Fundamentals of Light Is it possible to determine the number of cycles in a single photon?  Do photons with higher frequencies have more cycles in each photon than those with lower frequencies?  Would this mean that all photons have a uniform length, or would higher energy photons be shorter than lower frequencies to maintain the same number of cycles?
 A: As I understand your question, it narrows down to "what is the length of a photon?", and thus how many "waves" are in each photon. As you comment yourself, this is not an appropriate way to think of a photon. The link you provide has an answer for a packet or pulse of several photons, which can have any length, given by the duration of the pulse. But a single photon does not really have any length, and should more appropriately be thought of as a single point propagating in space, with oscillating and mutually perpendicular electric and magnetic vectors, in turn perpendicular to the direction of propagation. The distance that this point travels between each time the vectors reach maximum (or any other point on the sine curve described by the vectors) is the wavelength. But the two wave crests do not exist simultaneously.
Googling "length of a photon" directed me to this discussion of the concept.
I made a beautiful drawing here that may help. Maybe not. If the wavelength is, say, λ = 6000 Å (orange), then it takes the photon λ/c = 2×10-15 seconds to travel its own wavelength, but it exists at the point x0 only at time t0, and at the point x1 only at a later time t1.

A: See the picture below. This is how an electromagnetic wave looks like, and a photon from the electromagnetic wave also looks like this.
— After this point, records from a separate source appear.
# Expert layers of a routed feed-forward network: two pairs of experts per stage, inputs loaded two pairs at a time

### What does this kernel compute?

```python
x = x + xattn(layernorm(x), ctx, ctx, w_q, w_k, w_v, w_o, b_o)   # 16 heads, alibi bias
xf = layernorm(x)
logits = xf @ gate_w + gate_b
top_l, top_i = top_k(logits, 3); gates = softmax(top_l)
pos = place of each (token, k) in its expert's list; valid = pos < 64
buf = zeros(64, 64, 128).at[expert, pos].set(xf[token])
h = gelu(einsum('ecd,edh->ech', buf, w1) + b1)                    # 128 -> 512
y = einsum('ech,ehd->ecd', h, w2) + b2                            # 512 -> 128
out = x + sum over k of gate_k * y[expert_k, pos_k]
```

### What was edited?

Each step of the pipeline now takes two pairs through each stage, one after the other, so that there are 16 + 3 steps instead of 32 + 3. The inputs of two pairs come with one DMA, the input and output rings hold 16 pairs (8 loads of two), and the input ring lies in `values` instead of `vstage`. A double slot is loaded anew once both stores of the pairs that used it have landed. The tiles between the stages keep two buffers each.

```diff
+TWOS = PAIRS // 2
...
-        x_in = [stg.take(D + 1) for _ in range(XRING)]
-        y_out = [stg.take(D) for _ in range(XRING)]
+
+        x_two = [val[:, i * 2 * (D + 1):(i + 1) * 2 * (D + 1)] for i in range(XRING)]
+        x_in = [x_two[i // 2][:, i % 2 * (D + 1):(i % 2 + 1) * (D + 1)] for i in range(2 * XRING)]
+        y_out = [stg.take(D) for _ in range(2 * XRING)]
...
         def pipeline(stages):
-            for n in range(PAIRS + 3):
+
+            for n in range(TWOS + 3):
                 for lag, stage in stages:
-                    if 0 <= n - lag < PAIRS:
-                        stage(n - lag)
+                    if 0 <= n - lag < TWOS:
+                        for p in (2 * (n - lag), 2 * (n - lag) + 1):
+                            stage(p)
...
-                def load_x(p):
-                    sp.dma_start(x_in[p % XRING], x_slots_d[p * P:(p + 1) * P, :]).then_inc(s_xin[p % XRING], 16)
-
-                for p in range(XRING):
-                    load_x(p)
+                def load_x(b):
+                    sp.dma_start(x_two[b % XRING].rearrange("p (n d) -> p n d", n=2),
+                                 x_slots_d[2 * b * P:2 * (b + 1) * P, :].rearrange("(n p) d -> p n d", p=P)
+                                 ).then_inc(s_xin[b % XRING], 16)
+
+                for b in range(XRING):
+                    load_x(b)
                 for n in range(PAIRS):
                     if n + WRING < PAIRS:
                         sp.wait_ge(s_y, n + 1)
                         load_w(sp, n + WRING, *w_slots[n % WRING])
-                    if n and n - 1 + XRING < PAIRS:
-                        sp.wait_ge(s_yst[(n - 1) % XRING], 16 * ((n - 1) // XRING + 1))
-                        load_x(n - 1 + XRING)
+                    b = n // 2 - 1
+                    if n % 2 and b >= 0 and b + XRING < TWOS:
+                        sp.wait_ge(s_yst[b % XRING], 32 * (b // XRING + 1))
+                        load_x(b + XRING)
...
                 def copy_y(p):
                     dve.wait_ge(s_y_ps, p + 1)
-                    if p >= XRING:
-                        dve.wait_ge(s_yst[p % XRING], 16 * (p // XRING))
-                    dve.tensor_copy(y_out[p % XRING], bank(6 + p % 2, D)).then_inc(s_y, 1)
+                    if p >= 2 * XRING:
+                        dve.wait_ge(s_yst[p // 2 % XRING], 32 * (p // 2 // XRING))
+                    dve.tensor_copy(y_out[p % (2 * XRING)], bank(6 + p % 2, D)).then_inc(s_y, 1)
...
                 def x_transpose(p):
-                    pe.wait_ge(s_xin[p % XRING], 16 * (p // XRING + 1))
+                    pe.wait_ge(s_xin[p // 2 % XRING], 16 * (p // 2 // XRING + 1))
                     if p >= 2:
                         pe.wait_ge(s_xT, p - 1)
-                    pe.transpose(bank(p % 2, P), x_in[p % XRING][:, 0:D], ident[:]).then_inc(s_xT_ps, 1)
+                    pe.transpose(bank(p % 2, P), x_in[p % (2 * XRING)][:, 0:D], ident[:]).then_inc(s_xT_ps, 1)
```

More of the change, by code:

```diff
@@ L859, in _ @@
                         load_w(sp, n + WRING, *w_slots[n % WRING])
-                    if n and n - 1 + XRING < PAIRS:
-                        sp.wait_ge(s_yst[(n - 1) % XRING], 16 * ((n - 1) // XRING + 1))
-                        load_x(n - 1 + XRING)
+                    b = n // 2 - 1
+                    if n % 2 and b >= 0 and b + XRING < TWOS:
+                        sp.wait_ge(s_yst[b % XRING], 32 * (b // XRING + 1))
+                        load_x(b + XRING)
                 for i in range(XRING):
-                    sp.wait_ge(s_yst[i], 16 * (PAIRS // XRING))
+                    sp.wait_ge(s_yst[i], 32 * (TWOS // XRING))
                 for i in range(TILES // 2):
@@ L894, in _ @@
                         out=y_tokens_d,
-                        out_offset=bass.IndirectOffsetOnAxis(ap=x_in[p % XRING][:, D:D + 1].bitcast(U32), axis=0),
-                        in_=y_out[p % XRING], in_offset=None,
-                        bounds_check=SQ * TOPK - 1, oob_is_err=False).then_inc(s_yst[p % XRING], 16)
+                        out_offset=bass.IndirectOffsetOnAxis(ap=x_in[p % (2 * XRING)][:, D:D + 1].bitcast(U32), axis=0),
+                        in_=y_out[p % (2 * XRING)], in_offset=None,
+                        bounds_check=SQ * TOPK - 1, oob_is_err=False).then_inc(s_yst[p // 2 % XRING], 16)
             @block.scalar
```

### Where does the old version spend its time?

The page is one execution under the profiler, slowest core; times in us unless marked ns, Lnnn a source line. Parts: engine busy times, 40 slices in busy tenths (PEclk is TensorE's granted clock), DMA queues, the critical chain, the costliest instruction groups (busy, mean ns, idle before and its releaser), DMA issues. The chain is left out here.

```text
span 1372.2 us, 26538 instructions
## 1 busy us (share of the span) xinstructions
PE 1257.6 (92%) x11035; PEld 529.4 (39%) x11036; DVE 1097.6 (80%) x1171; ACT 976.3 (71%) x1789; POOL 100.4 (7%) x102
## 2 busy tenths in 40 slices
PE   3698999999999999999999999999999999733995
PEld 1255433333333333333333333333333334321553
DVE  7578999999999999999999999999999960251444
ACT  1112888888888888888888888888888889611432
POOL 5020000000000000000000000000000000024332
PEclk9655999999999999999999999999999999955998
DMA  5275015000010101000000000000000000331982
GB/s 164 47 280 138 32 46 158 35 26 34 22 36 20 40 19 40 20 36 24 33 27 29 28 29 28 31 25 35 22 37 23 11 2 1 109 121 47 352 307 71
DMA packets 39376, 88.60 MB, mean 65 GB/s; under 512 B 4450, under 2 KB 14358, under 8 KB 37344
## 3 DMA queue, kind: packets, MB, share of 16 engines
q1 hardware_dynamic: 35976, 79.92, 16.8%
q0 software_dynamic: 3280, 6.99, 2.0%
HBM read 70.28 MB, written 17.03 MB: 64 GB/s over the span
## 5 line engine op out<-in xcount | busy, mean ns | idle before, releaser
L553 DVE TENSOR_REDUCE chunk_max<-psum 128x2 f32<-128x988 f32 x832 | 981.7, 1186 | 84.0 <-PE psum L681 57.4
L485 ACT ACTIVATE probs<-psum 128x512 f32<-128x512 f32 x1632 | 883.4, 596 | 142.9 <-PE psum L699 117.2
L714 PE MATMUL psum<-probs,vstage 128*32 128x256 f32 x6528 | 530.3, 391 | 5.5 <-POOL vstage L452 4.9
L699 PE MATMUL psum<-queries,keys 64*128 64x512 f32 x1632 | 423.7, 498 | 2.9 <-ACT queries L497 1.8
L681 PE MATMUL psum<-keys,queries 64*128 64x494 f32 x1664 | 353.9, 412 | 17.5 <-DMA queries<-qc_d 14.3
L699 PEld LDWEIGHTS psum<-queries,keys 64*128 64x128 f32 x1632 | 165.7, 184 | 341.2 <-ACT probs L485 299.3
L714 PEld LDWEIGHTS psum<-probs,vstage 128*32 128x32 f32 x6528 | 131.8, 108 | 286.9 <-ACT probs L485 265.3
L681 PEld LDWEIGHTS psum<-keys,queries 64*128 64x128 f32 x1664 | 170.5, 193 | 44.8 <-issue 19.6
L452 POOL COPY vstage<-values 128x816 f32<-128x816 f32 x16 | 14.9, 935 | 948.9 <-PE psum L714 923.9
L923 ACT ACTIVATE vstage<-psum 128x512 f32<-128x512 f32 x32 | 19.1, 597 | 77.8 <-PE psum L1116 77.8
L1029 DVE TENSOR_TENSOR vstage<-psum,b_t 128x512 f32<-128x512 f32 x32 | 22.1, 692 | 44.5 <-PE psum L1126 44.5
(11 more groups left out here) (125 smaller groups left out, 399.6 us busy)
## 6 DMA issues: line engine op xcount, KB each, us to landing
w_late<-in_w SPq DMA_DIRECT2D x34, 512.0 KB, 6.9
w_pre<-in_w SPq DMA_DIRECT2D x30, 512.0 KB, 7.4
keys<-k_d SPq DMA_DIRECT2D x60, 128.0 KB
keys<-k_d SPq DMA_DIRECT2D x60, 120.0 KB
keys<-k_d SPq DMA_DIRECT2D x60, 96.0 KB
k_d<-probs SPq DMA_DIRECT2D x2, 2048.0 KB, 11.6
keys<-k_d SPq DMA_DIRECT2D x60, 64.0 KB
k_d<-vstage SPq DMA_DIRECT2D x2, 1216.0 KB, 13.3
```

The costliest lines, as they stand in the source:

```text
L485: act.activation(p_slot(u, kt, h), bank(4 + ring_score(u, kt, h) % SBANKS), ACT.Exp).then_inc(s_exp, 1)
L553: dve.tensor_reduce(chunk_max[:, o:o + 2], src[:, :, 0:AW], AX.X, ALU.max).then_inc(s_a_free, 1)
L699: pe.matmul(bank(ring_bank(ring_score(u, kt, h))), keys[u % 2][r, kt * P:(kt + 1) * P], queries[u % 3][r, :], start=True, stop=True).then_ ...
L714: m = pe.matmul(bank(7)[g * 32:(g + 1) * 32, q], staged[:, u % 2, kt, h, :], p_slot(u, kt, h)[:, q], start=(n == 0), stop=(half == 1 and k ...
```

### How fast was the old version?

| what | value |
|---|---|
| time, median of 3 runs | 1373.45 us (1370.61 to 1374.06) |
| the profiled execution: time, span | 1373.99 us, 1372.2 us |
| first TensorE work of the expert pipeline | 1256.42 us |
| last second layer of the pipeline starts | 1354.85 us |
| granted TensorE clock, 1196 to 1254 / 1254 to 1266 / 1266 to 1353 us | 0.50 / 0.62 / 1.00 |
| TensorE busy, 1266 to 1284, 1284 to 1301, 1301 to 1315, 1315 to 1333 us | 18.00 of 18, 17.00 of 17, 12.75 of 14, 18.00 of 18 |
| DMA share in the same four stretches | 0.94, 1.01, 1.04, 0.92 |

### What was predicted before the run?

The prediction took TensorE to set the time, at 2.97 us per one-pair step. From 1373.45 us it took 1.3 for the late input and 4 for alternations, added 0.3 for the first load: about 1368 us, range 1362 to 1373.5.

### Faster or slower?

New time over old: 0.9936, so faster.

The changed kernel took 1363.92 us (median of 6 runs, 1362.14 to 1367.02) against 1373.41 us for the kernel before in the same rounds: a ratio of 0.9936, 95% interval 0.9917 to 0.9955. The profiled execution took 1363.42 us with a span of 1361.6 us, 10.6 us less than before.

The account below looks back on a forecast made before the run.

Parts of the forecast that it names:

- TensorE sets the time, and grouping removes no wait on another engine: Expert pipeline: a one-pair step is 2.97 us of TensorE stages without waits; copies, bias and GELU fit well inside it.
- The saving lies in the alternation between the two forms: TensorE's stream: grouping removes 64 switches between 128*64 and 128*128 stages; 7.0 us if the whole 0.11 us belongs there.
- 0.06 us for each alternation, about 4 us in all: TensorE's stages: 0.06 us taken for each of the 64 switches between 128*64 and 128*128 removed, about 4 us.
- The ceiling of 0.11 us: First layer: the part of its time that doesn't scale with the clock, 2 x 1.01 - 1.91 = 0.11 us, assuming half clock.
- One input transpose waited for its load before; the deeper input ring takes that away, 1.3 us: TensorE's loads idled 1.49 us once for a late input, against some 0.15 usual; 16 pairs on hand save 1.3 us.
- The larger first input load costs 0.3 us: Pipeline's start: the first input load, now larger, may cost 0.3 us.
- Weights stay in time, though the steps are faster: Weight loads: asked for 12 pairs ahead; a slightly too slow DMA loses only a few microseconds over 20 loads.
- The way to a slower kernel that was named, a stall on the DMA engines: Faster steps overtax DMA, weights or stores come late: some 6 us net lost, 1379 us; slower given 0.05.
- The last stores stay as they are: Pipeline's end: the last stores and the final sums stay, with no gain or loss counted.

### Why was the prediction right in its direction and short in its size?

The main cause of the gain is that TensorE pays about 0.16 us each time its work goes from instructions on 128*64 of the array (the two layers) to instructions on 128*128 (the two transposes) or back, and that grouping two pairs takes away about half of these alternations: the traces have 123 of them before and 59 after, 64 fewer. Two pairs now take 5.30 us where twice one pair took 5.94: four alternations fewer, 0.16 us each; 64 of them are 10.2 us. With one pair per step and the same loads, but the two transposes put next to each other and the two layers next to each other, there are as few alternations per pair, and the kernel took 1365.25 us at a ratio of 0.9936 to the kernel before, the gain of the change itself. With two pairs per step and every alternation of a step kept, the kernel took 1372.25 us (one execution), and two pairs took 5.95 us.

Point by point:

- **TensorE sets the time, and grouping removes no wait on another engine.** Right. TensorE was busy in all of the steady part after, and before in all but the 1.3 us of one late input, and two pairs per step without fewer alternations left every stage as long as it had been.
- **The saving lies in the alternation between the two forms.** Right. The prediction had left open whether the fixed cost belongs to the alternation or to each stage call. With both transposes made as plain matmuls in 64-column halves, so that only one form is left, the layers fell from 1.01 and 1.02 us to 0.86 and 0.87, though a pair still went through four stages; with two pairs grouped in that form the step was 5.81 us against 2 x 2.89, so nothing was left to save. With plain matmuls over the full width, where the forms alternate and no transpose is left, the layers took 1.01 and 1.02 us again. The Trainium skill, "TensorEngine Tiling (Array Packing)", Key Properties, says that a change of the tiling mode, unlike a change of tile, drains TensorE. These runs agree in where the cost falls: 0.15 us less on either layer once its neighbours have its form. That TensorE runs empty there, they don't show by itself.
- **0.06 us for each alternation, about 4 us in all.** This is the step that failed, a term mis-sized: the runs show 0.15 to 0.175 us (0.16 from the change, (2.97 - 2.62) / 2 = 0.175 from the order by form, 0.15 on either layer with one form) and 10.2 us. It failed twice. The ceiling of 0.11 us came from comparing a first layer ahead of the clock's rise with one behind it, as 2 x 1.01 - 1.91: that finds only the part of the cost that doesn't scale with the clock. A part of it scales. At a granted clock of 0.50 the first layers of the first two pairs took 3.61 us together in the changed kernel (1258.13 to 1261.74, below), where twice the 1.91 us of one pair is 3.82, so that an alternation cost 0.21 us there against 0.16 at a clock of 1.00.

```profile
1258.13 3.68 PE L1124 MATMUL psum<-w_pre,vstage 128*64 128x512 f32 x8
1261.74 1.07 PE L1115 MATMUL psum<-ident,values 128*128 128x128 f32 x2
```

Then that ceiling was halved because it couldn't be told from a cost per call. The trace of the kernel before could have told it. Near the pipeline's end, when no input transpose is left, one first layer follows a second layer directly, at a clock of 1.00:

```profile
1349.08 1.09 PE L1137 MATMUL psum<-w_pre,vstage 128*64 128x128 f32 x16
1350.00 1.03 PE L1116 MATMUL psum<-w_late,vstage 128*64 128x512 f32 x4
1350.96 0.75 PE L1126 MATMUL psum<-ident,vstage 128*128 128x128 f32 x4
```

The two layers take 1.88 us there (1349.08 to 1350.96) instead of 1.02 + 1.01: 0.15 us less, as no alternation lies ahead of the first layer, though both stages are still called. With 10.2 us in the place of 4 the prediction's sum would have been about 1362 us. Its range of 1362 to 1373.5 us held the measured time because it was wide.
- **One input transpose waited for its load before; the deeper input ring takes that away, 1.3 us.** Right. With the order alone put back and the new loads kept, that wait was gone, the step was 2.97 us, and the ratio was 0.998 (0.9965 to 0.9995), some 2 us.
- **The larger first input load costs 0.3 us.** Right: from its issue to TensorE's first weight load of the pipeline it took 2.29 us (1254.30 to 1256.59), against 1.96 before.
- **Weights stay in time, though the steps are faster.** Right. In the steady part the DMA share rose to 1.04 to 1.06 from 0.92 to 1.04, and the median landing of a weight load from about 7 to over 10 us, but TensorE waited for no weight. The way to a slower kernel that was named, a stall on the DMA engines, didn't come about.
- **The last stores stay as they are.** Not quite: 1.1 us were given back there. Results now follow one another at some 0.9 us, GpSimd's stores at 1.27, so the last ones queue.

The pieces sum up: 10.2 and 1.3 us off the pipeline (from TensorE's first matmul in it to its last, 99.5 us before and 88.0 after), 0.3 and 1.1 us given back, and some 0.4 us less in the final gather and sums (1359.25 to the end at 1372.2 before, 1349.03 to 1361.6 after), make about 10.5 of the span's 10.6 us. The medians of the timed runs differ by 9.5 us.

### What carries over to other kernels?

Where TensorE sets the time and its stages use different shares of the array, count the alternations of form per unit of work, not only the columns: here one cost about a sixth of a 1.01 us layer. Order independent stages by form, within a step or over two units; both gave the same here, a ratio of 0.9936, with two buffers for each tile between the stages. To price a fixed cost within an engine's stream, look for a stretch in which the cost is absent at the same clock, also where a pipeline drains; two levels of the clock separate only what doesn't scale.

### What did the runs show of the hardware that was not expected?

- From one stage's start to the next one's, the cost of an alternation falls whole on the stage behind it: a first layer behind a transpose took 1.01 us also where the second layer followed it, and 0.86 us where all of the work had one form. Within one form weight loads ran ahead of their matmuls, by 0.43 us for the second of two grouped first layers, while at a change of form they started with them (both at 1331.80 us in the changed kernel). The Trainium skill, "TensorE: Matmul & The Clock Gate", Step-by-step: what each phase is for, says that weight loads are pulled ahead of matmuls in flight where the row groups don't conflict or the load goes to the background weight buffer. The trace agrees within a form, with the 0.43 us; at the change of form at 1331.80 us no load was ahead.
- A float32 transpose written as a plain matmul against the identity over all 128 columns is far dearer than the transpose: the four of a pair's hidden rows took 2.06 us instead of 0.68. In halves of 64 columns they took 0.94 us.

But in fact, the picture is not static, see in Wikipedia the moving electromagnetic wave. 
You see there the picture moving. An observer at a point P in space will see the electric field increasing, decreasing, again increasing, and so on. This is a cycle. And the duration of a cycle is named period, $T$. Multiplying $T$ by the light velocity we get the wave-length $\lambda$.
On the other hand, we don't use to work with $T$ but with the frequency $\nu = 1/T$, which represents the number of cycles per second.
Now, gain to your photon. Its properties are like those of the beam in which it is found. If you consider, for instance, a beam of visible light, red, or green, so looks like a single photon from it. 
About the number of cycles in a photon, it is given by the duration of the wave-packet to which belongs the photon. If we emit a signal of V (ultra-violet) light for 2$\mu$sec., and the UV frequency is 5x$10^16$Hz, then a photon from this signal lasts for $10^11$ cycles. The wavelength is given by the formula $\lambda = c/ \nu$ so, in our case $\lambda$ = 6nm, s.t. the length of the photon is 600m.  
A: The photon is an elementary particle in the standard model of particle physics, so it is a point particle. It is described by a wavefunction which is the solution of quantized Maxwell's equation. The wavefunction controls the probability of the location of a photon, and it does have information on the electromagnetic potential in the equations. The frequency just give information about its energy from E=h*nu.
When in synergy with a large number of photons, the probabilities in space build up the electromagnetic field of the classical electromagnetic wave. The classical wave has the frequency identified in the individual photons as energy.
Here is a double slit  experiment that breaks down to individual photons.


The single particle events pile up to yield the familiar smooth diffraction pattern of light waves as more and more frames are superposed (Recording by A. Weis, University of Fribourg).

Each photon is a point on the screen, no spatial spread. As they are accumulated the classical interference pattern of a beam with the frequency of the laser appears.
So, a photon does not have a cycle. An aggregate of photons does have cycles in space characterized by the wavelength. The same holds with variations in time, except it is not as simple an experiment for demonstrations.
A: As answered by @anna v, quantum nature of light tells you that you cannot "count the cycles". I would just like to present this from another angle... the photon itself does have a wavefunction that of course has some shape that you want to detect (some kind of wavepacket probably, but could be more complicated, it could even be entangled with another photon). The problem here is that you cannot measure the wavefunction. For one photon, you can only measure one sample value of a chosen operator (be it instantaneous E field amplitude, frequency, phase, polarization...). When you measure the value, the wavefunction collapses to that value, so you cannot re-measure it to get the other necessary values. So you cannot record the wavefunction shape, once you record the first point on the graph, you ruined the photon. You cannot even measure an expectation value (average) on a single photon, it only makes sense if you obtain enough samples and a single photon only gives you one sample.
A very specific consequence is the well known uncertainty principle. If you measured the frequency, you lost the ability of accurately measuring the time of arrival and vice-versa.
As a result, you can only observe a wave, if there are enough photons to sample the shape of the wave. A single photon has a wavefunction but recording it would be like quantum cloning, which we know isn't possible (recording the wavefunction would allow you to duplicate it).
what you measure depends on your apparatus. It is possible to measure nonlocal properties (for instance, you can have a circuit that only fires if the wavefunction has a peak at two spatially separated receptors). Measuring discrete location is only a very special case of measurement (a delta function operator, if you want).